Saturday, July 16, 2022

THEATRE ONLINE - NT - Phedre

Phedre (Helen Mirren) has been left alone to rule the kingdom. Her husband Theseus has disappeared whilst on campaign and is presumed dead. Only her step son Hyppolytus ( Dominic Cooper ) wishes to set out to find his Father or discover what has happened to him. His step mother behaves as if she hates Hyppolytus and so he feels he really ought to leave. Be anywhere other than here. The only thing keeping him here is Aricia ( Ruth Negga )  He doesn't realise that Phedre's loathing of him is just an act, that really she is besottedly in love with him. Just when Phedre has unwisely told Hyppolytus what her feelings for him really are, Theseus returns.

Jean Racine's over heated tragedy, is given additional muscularity by the gritty urgency of Ted Hughes's translation. This is fate on steroids. The first act is a demanding one for whoever is playing its lead role. Phedre is being torn apart by the realisation she's in love with her step son. She rails, she wails, she weeps, she curses the gods, curses her families misfortune, curses her misfortune as a woman, blames her maid servant (Margaret Tyzack)  Without an actor with tremendous gifts in vocal and expressive range in this central role, the play can simply become one long and tiresome screech for attention. There's nothing or no one an actor can hide behind. The revered reputation of classic performances of Phedre by Glenda Jackson and Diana Rigg, are then a tough act for anyone to follow.

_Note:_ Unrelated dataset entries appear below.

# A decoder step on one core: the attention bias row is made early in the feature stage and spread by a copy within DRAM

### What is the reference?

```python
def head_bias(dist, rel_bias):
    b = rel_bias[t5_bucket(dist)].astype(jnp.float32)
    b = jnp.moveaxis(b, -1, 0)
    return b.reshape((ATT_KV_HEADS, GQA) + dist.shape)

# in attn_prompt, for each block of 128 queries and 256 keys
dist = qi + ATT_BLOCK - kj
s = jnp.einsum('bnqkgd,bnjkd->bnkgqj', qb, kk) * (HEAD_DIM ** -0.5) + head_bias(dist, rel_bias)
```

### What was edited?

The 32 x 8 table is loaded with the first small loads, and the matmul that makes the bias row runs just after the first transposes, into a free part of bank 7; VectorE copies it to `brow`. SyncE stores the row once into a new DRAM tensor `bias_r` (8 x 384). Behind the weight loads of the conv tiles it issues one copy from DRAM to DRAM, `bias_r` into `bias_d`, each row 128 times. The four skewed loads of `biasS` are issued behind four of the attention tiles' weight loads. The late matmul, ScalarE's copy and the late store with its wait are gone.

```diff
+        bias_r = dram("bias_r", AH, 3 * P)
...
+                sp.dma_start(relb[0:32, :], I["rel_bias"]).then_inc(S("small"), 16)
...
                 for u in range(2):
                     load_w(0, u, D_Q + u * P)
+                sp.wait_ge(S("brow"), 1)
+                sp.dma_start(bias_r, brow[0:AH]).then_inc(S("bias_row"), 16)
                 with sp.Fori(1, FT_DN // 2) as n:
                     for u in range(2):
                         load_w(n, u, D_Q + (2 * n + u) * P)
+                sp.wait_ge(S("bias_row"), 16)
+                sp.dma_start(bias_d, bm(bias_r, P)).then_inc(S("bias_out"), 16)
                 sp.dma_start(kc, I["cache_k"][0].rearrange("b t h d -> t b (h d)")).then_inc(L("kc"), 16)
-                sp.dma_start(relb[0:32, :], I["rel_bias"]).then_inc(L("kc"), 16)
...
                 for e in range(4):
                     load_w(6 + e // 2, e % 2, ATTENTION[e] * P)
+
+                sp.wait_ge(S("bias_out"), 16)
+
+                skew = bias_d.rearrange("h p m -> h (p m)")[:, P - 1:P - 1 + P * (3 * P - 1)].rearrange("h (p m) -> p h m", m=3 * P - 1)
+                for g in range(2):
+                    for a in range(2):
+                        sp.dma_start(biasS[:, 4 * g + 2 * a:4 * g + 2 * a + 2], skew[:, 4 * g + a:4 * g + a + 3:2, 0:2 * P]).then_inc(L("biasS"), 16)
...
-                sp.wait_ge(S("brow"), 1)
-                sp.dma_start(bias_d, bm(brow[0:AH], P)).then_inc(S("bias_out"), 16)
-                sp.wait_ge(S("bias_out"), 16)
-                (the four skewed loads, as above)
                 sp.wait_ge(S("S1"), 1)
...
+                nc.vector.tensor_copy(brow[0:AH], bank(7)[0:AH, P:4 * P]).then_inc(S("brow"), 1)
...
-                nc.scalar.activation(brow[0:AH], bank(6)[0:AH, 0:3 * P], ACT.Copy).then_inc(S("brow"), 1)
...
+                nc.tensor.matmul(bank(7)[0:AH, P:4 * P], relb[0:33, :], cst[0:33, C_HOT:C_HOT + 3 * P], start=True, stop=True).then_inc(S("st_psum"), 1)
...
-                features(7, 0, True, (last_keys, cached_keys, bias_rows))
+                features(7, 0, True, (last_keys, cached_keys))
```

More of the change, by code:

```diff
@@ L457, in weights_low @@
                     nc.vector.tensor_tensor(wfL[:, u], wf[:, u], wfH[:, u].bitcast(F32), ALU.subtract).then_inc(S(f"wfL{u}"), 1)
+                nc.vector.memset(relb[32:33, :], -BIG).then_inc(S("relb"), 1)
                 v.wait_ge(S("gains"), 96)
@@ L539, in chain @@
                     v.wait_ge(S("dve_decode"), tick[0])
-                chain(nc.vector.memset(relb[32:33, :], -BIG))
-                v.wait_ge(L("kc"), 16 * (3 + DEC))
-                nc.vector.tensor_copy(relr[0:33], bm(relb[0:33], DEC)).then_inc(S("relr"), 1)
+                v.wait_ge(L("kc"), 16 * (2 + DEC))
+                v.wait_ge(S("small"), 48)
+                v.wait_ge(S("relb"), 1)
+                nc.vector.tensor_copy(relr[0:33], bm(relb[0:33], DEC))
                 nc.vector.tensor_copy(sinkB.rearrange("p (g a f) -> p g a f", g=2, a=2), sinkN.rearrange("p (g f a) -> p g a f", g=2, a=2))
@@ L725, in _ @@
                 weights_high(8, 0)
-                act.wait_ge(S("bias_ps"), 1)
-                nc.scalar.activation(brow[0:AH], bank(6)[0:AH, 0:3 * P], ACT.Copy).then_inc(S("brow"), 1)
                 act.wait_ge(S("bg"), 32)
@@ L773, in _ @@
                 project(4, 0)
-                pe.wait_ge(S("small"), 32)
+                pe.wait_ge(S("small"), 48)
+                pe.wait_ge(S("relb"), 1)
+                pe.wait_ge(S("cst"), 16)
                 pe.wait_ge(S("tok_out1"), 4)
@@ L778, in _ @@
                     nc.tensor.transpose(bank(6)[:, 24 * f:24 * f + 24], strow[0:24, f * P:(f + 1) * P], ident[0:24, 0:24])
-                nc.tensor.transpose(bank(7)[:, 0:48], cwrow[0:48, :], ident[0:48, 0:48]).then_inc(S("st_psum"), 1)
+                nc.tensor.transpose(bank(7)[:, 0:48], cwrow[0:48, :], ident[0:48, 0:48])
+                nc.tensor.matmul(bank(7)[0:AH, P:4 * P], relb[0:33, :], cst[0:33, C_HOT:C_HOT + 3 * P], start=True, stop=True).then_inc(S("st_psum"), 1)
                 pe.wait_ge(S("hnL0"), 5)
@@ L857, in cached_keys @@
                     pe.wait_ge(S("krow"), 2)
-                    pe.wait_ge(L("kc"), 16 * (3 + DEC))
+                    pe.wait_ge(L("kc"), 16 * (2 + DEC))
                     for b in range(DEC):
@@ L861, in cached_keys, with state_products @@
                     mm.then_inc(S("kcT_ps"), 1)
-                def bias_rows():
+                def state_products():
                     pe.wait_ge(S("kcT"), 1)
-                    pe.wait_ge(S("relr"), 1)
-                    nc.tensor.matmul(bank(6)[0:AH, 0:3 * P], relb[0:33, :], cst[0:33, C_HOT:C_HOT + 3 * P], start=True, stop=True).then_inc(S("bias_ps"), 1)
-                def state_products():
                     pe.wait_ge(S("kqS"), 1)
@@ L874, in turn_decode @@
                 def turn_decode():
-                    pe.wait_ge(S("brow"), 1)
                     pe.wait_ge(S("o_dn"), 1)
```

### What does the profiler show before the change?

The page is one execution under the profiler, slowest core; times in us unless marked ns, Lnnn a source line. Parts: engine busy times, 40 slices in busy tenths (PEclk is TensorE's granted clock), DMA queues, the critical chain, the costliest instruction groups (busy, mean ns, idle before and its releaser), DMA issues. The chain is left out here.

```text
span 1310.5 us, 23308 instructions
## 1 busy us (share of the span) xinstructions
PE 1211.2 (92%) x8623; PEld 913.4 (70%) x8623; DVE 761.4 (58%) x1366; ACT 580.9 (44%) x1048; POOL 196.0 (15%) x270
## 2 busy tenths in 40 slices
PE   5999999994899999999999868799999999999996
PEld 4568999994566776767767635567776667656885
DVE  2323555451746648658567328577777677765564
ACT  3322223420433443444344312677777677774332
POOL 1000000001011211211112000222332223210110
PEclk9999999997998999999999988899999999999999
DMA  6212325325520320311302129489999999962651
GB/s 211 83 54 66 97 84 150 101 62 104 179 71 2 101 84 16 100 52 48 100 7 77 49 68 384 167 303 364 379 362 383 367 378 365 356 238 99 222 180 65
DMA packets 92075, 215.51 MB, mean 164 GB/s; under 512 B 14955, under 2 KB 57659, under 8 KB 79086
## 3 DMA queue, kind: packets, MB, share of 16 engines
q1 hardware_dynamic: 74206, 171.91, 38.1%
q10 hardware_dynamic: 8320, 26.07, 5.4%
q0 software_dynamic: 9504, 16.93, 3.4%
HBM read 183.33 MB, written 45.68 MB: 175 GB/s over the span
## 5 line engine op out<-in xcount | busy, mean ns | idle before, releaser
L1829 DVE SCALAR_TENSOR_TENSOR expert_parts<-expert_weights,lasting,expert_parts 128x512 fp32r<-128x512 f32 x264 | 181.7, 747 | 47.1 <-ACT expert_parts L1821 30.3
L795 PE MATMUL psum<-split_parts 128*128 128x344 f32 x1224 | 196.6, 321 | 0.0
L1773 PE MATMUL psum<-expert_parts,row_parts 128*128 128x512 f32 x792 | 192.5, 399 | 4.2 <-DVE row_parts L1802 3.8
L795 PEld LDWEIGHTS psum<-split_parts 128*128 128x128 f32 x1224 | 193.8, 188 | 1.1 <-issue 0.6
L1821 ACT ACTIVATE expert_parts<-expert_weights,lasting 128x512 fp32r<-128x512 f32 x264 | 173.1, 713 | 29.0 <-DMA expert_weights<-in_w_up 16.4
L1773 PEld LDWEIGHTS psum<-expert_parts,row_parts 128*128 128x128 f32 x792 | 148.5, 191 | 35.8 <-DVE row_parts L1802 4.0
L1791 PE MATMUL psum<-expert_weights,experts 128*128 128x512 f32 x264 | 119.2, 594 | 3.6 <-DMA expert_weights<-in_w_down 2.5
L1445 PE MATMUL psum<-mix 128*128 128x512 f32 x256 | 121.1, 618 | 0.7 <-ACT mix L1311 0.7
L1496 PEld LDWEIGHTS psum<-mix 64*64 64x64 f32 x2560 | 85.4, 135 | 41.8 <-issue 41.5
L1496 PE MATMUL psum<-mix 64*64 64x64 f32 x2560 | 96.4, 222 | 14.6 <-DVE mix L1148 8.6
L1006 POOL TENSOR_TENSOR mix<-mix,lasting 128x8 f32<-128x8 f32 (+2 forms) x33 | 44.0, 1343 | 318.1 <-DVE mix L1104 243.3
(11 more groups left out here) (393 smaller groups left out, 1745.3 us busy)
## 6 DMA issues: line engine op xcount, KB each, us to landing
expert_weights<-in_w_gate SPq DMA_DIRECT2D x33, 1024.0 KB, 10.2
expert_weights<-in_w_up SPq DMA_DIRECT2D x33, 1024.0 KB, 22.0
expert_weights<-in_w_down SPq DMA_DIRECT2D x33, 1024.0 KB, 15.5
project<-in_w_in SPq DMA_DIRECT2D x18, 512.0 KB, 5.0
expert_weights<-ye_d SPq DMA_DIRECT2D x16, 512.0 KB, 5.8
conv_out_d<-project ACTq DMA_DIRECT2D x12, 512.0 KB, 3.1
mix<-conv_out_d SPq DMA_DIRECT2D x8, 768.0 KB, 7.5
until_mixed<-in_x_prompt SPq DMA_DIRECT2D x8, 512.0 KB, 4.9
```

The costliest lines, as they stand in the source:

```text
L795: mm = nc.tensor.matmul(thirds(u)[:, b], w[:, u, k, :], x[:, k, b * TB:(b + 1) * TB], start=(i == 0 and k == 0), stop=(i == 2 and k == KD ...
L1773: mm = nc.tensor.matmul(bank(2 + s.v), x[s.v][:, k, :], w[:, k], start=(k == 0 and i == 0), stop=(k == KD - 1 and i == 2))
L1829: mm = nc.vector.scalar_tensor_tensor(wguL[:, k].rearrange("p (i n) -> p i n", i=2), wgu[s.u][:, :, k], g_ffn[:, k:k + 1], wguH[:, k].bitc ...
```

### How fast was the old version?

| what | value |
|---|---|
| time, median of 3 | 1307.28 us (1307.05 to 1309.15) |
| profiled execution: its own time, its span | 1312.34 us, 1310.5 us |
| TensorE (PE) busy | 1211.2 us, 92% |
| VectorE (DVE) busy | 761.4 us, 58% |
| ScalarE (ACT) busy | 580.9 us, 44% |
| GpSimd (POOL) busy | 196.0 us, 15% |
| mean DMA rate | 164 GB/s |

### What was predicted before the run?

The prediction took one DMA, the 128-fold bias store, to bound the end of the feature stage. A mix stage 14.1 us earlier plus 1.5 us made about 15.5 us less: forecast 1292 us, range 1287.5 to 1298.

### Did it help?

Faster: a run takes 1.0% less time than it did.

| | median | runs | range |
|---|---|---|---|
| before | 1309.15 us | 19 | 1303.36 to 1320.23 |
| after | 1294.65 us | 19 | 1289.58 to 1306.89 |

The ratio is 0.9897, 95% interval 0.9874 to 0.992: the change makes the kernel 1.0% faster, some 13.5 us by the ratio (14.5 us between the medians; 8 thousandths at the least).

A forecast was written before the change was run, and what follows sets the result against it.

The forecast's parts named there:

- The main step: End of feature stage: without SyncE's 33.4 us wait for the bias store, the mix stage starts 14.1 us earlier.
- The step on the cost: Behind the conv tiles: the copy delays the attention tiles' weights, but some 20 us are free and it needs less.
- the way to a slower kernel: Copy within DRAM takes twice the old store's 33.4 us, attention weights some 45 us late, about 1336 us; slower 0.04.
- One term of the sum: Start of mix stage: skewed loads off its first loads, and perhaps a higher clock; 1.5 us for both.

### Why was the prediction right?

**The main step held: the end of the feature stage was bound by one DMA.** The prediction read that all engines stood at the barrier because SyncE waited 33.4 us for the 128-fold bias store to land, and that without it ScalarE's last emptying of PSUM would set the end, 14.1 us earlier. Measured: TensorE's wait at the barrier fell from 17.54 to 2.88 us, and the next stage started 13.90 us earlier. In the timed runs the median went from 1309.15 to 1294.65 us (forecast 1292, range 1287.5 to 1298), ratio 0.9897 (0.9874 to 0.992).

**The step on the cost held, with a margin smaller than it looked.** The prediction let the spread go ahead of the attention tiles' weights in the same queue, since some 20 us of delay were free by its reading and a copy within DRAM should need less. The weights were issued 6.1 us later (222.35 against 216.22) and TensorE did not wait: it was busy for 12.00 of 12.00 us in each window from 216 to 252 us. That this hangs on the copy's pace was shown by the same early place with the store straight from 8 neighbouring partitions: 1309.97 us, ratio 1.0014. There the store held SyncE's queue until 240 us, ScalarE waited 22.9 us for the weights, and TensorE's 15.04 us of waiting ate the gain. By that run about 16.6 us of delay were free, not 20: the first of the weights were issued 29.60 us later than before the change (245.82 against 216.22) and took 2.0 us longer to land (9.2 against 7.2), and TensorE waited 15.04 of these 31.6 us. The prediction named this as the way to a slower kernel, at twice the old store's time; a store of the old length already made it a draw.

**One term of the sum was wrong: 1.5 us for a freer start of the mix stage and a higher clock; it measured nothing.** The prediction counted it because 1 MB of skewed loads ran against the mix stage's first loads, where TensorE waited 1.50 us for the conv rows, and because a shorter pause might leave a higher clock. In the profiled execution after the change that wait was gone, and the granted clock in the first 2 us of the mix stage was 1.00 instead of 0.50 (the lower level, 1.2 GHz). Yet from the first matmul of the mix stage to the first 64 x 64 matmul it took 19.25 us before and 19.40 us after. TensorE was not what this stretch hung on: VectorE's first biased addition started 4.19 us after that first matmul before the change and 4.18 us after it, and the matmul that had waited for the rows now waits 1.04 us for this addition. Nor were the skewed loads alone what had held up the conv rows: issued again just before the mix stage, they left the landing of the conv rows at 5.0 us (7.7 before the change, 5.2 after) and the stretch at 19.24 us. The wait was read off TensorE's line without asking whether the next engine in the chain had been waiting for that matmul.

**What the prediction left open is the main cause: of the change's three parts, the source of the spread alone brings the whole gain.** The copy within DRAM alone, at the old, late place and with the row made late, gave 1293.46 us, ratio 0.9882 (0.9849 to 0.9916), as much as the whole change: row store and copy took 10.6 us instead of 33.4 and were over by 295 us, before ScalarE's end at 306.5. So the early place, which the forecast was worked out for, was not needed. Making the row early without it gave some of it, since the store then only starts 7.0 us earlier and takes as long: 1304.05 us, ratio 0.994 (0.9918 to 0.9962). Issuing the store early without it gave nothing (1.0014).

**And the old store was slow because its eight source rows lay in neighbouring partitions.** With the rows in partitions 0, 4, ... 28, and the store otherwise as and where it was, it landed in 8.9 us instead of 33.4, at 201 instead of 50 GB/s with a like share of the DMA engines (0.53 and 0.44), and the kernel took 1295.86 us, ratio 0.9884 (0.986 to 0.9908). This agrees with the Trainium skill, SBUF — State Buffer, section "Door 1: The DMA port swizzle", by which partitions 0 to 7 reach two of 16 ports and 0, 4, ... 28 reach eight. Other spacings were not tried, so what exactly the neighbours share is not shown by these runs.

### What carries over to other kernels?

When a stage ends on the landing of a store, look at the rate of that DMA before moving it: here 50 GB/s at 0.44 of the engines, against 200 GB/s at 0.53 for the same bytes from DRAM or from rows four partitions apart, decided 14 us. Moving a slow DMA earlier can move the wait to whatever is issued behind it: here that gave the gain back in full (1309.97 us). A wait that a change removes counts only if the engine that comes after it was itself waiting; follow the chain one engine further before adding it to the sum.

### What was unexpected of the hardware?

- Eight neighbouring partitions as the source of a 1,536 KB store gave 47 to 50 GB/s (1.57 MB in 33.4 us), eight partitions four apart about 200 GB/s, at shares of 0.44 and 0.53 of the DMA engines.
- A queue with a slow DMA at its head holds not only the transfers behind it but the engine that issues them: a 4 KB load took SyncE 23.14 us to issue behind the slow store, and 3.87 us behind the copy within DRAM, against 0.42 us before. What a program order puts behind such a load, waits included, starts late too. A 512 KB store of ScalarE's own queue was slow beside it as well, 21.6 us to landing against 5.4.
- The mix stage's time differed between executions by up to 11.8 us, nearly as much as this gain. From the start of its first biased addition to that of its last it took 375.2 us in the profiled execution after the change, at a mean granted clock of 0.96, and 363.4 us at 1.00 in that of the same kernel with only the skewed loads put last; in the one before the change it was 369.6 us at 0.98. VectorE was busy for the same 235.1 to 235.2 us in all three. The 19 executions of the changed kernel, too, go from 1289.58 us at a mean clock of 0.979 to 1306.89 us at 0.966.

Unfortunately this production from 2009 as directed by Nicholas Hytner, underlines the limits of Helen Mirren as an actor. Playing cold and aloof queens has apparently become her forte, but Phedre is far from that. Her performance here lacks a lot of the necessary subtlety of emotional light and shade. Phedre, though imperious at times, has also to be a warm person, with whom you can identify. Human, full  blooded, simply failing to hold it all together. Above all, falling in love with ones step son, has to be believable.

There is humour, pathos and poetry in the script which she sometimes misses entirely or hurtles over with yet another wailing declamation. It ends up all existing on the same rather exhaustingly fraught level, that I found so jarring I have yet to steel myself to watch beyond the first act. God did I need a break from all that hair tearing and holding of the stomach. Instead of helping you feel for her position, you feel repelled by this emotive barrage. One that strangely reveals her performance as uninhabited and essentially cold at heart.









The staging by Bob Crowley is, I must say, extraordinary. The lighting gives it a sense of Mediterranean sunlight, sky and dramatic shadows. Large slabs of angular stonework, held up by a rocky pillar outcrop far too frequently gripped or leant on by Ms Mirren. An epic stage, for an epic play, lacking a totally epic central performance, unfortunately.